Baking question – pie crust recipe?

drst:

OK Tumblr, hit me with your best pie crust recipes please?

Alrighty then:

Rich, melt in your mouth crust.  Makes enough for 1, 9″ crust.  Double the amounts if you want a crust on top, too.

1 C flour

2 T sugar

2 T softened butter

¼ C heavy cream

2 T canola oil

mix with a fork and light hand, until forms a slightly sticky ball (about 2 minutes)

lightly coat 2 pieces of parchment with cooking spray.  Place dough ball on sprayed side and cover with second piece of parchment. Roll into circle between the two sheets of parchment.  Put in fridge to firm up enough that you can manipulate it in the pie pan without it falling apart.

fill pie and glaze with a mix of ¼ C apricot preserves and 2 t water.    

Very rich (heavy cream, right?).  Unlike other recipes, takes a lot of abuse when mixing and still tastes good.  Best with fruit filling.  

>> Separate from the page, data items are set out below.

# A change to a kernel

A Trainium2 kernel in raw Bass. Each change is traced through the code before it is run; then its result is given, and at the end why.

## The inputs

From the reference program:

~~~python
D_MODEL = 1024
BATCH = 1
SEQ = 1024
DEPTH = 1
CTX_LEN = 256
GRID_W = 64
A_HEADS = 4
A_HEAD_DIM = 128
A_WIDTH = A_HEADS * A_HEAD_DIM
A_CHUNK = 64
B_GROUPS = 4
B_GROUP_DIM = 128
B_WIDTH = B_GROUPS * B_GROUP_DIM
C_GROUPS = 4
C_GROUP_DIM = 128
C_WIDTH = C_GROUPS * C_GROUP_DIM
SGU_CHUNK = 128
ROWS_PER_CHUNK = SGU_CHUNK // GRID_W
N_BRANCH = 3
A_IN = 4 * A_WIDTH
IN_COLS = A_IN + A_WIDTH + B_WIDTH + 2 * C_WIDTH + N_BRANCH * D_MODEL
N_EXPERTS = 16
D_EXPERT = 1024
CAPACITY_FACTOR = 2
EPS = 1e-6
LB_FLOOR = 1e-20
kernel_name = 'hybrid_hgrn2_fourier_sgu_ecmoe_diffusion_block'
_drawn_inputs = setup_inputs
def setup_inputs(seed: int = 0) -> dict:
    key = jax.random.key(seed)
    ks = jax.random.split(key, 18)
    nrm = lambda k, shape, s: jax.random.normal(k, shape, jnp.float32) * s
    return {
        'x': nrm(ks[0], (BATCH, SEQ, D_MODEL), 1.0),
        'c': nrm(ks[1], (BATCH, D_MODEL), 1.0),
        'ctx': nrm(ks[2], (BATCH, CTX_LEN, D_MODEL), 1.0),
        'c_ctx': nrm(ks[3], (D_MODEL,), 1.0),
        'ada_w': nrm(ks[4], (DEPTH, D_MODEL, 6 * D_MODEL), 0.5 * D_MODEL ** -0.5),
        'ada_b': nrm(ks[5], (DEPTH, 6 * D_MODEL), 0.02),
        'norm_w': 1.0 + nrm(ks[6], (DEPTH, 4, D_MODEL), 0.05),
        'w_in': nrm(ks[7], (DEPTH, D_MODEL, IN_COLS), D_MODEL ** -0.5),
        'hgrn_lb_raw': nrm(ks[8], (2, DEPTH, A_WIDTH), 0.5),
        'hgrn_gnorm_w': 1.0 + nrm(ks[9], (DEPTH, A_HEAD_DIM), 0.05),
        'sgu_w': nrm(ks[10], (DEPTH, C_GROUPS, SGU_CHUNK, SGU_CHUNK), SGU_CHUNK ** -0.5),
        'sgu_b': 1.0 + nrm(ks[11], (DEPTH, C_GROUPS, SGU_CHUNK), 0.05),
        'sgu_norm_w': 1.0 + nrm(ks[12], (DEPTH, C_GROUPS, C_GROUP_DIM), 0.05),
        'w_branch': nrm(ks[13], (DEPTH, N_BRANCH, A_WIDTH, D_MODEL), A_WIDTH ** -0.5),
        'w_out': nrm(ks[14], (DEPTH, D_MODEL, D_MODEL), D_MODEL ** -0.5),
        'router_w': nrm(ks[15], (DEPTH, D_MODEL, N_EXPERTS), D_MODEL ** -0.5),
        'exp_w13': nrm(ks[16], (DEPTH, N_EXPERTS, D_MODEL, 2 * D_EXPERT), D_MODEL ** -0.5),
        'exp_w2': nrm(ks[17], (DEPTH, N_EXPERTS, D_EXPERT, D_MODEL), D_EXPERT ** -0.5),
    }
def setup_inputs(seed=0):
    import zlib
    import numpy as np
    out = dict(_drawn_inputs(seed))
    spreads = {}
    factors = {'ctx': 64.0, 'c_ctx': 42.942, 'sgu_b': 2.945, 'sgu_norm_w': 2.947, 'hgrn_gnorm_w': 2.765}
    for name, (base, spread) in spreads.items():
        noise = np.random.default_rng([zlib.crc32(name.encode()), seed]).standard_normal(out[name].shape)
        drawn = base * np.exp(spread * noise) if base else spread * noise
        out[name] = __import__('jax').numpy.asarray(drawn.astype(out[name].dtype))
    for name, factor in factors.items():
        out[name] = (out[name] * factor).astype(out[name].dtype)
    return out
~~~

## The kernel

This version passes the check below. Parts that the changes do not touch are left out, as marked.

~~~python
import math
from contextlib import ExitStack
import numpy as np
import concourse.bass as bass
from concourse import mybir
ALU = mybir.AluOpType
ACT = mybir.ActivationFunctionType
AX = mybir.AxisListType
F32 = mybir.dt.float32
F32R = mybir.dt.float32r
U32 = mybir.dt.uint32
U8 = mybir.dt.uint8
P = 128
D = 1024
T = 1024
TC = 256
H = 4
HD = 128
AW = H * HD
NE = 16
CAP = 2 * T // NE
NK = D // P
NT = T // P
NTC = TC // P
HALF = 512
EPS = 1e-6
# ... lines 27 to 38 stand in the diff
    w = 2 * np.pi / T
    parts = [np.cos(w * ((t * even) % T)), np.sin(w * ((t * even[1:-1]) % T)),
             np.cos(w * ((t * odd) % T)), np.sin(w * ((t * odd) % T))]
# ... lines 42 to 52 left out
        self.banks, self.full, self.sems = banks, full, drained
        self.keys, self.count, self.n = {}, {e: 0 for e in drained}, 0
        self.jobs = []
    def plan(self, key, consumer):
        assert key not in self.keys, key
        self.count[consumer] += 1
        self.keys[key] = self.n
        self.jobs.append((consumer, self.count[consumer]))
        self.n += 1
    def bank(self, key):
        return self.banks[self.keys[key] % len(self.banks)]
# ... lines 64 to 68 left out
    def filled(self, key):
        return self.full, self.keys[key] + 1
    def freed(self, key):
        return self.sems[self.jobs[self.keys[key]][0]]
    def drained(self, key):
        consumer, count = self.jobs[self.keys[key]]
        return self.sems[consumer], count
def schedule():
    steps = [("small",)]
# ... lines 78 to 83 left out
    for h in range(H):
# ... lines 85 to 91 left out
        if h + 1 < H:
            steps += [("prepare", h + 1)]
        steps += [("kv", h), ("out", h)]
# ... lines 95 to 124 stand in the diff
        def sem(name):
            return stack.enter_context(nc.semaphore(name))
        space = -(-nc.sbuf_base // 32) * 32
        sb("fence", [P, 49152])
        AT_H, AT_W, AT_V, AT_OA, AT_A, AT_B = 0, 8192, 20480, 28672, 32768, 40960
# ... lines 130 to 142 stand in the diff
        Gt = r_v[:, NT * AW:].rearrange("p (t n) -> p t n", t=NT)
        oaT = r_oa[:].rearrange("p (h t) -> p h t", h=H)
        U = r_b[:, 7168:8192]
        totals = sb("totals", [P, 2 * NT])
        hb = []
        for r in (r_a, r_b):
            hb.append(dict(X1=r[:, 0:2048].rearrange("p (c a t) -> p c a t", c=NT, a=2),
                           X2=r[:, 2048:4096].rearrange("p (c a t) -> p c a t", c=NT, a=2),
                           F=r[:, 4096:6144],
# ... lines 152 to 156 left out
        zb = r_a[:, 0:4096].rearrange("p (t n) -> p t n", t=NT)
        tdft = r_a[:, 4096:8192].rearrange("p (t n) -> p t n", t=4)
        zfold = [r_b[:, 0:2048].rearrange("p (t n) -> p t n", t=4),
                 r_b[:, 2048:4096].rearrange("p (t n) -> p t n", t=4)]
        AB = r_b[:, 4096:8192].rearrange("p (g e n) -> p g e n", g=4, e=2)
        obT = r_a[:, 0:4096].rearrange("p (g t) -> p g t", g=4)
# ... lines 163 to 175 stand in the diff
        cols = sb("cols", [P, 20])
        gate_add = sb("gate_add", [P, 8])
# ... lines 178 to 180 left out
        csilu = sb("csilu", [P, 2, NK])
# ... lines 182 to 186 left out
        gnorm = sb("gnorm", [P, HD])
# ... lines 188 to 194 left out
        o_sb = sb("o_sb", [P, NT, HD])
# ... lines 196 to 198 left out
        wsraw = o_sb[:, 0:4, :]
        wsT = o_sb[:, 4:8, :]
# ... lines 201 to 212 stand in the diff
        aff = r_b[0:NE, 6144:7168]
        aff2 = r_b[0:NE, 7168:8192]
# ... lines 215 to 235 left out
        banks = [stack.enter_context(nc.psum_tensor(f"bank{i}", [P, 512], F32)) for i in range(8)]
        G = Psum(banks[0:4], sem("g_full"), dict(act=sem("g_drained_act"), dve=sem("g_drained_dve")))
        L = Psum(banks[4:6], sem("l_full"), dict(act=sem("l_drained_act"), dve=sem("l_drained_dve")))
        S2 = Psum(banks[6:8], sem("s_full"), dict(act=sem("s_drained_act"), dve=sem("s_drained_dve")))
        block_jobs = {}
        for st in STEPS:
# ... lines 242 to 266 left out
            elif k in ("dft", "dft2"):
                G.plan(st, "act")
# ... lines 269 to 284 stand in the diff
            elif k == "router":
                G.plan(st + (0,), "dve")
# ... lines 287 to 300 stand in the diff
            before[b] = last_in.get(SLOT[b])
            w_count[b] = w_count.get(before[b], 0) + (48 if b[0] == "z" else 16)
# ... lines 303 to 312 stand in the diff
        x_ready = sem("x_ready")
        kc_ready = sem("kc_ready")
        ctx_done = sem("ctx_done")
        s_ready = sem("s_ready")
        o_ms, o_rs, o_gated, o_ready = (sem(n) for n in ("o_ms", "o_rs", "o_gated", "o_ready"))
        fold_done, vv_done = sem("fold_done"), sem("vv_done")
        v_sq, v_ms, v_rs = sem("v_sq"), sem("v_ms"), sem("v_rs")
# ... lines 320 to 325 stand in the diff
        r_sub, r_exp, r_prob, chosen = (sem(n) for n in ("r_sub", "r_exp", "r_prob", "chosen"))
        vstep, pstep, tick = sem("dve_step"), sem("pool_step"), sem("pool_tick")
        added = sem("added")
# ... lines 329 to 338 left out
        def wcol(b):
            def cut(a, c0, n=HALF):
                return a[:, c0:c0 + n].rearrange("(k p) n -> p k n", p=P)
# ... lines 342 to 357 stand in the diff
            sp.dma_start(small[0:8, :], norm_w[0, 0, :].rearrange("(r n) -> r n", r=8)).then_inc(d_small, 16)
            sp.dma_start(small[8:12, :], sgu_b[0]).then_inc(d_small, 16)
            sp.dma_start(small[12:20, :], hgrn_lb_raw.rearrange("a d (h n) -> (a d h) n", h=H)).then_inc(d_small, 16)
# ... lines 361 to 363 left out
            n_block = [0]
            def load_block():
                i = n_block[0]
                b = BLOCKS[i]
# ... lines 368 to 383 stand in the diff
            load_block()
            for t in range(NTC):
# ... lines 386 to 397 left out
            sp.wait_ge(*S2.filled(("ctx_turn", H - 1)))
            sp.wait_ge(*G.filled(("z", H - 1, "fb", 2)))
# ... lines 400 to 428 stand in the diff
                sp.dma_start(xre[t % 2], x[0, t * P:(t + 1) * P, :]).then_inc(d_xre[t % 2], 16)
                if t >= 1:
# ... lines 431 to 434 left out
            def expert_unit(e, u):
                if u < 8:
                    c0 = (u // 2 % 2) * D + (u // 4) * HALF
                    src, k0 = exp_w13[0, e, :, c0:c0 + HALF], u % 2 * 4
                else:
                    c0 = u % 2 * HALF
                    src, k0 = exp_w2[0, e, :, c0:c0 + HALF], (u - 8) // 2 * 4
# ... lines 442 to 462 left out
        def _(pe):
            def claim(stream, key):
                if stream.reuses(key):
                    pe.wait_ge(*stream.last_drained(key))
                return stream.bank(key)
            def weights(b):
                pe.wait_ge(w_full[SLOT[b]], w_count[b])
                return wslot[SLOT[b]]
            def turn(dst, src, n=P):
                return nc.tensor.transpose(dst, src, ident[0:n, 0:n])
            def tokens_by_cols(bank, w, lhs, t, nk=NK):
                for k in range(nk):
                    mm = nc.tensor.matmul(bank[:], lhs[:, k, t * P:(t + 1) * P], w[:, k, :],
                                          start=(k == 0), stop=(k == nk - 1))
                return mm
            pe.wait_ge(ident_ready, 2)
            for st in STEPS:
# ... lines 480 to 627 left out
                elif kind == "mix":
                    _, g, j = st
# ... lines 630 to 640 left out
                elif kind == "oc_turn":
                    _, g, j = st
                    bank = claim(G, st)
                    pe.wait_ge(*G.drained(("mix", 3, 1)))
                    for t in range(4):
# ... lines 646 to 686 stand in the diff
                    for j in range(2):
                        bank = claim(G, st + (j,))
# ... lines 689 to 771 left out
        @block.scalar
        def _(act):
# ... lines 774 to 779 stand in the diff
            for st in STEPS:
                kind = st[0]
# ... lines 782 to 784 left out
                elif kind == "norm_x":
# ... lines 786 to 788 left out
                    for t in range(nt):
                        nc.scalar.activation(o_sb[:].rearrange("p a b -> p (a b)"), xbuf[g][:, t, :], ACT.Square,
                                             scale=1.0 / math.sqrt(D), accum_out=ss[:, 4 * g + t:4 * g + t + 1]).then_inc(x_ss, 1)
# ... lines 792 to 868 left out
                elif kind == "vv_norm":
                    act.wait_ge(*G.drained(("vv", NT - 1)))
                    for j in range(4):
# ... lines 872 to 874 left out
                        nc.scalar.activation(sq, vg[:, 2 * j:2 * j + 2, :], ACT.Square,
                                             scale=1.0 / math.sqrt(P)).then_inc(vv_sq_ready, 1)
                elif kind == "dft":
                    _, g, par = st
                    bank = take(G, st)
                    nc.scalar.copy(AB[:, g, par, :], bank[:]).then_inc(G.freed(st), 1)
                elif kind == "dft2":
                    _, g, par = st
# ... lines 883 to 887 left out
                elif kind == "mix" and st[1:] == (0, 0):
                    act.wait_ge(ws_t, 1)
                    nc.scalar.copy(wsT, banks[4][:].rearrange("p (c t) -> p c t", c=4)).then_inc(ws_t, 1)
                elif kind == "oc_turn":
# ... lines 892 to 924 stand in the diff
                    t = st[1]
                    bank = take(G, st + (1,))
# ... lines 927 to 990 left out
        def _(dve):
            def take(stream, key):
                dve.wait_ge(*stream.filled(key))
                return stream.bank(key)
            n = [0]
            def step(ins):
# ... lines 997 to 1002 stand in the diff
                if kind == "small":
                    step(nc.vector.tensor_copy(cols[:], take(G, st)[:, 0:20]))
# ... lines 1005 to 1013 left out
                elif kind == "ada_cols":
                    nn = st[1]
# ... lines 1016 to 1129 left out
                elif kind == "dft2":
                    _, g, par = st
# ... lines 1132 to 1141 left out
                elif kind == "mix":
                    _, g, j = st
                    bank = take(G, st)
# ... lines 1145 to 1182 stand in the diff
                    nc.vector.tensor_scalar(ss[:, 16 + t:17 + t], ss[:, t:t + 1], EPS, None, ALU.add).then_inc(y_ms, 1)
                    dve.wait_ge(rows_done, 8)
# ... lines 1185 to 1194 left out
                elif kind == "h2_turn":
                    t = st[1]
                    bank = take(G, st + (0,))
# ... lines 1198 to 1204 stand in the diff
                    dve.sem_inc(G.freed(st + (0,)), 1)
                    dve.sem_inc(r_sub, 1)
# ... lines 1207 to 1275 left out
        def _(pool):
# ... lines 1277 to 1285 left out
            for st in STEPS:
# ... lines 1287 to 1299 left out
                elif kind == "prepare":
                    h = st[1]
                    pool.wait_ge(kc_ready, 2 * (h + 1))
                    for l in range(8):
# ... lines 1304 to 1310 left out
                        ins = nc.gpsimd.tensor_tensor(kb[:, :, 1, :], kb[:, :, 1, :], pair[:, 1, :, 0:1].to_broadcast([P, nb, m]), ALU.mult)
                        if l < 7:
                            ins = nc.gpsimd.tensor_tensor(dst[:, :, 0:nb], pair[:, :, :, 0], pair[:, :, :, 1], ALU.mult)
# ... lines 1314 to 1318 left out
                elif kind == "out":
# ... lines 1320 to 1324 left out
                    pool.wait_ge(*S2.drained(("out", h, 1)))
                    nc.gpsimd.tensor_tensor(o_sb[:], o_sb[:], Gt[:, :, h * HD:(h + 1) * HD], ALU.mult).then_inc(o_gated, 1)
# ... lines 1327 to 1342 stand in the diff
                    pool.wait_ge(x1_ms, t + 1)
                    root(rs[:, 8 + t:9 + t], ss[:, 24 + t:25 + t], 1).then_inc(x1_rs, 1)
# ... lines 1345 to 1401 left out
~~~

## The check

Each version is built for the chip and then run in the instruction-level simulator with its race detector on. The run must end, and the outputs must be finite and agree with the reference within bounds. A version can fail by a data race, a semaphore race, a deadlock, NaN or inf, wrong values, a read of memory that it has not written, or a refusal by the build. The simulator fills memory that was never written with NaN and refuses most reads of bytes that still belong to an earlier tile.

If you’re making a pumpkin pie or other kind of custard pie, you may want to use a drier recipe.  Crust recipes aren’t much more than flour, butter, and water. Honestly, how well it turns out really depends on what you do with the ingredients more than what ingredients you use.   

No matter the recipe, the tricks to any good pie crust are: 

  1. best quality ingredients you can afford
  2. a pastry cutter, seriously.  I know they’re a pain in the ass to keep in your kitchen drawer, but the cheapo wire ones are the best.
  3. a very light hand when cutting in the butter – press down to cut the butter into pieces and fluff up to spread it around while you turn the bowl to cut in the butter, quit just as soon as it looks relatively evenly distributed and you don’t have a lot of flour that isn’t incorporated.  It’s the small bits of uncut butter that make it flaky.  Think of it as if you’re making flour covered bits of butter that you’re going to layer on top of each other when you roll out the dough.  The butter melts during the cooking and leaves behind the teeny tiny pockets that makes the crust flaky.  So don’t mix things up too finely, or you won’t get a flaky, light crust.  
  4. An equally light hand when mixing in the water – make a well in the dry ingredients, add the water to the well, scoop the dry ingredients a forkful at a time through the well while you turn the bowl
  5. only add as much water as you think will hold everything together when you press it into a ball.  You can always sprinkle a little more water over it and keep fluffing with a fork until it looks right.  Try pinching about a teaspoon of it between your fingers and see if it holds together. If it holds together, stop.
  6. Repeat after me:  do NOT overwork the dough.  Don’t overwork it when you cut in the butter.  Don’t overwork it when you mix in the water.  Don’t overwork it when you roll it out, and don’t overwork it when you pinch the edge of the crust together.  It’s like making biscuits.  The more you fuss with the dough, the tougher and blander it tastes.  My midwestern farmer grandmother’s pie crust looked like a crazy patchwork quilt, but it was the best tasting crust ever.  
  7. glaze with milk and sprinkle sugar on the crust before you put it in the oven… yum.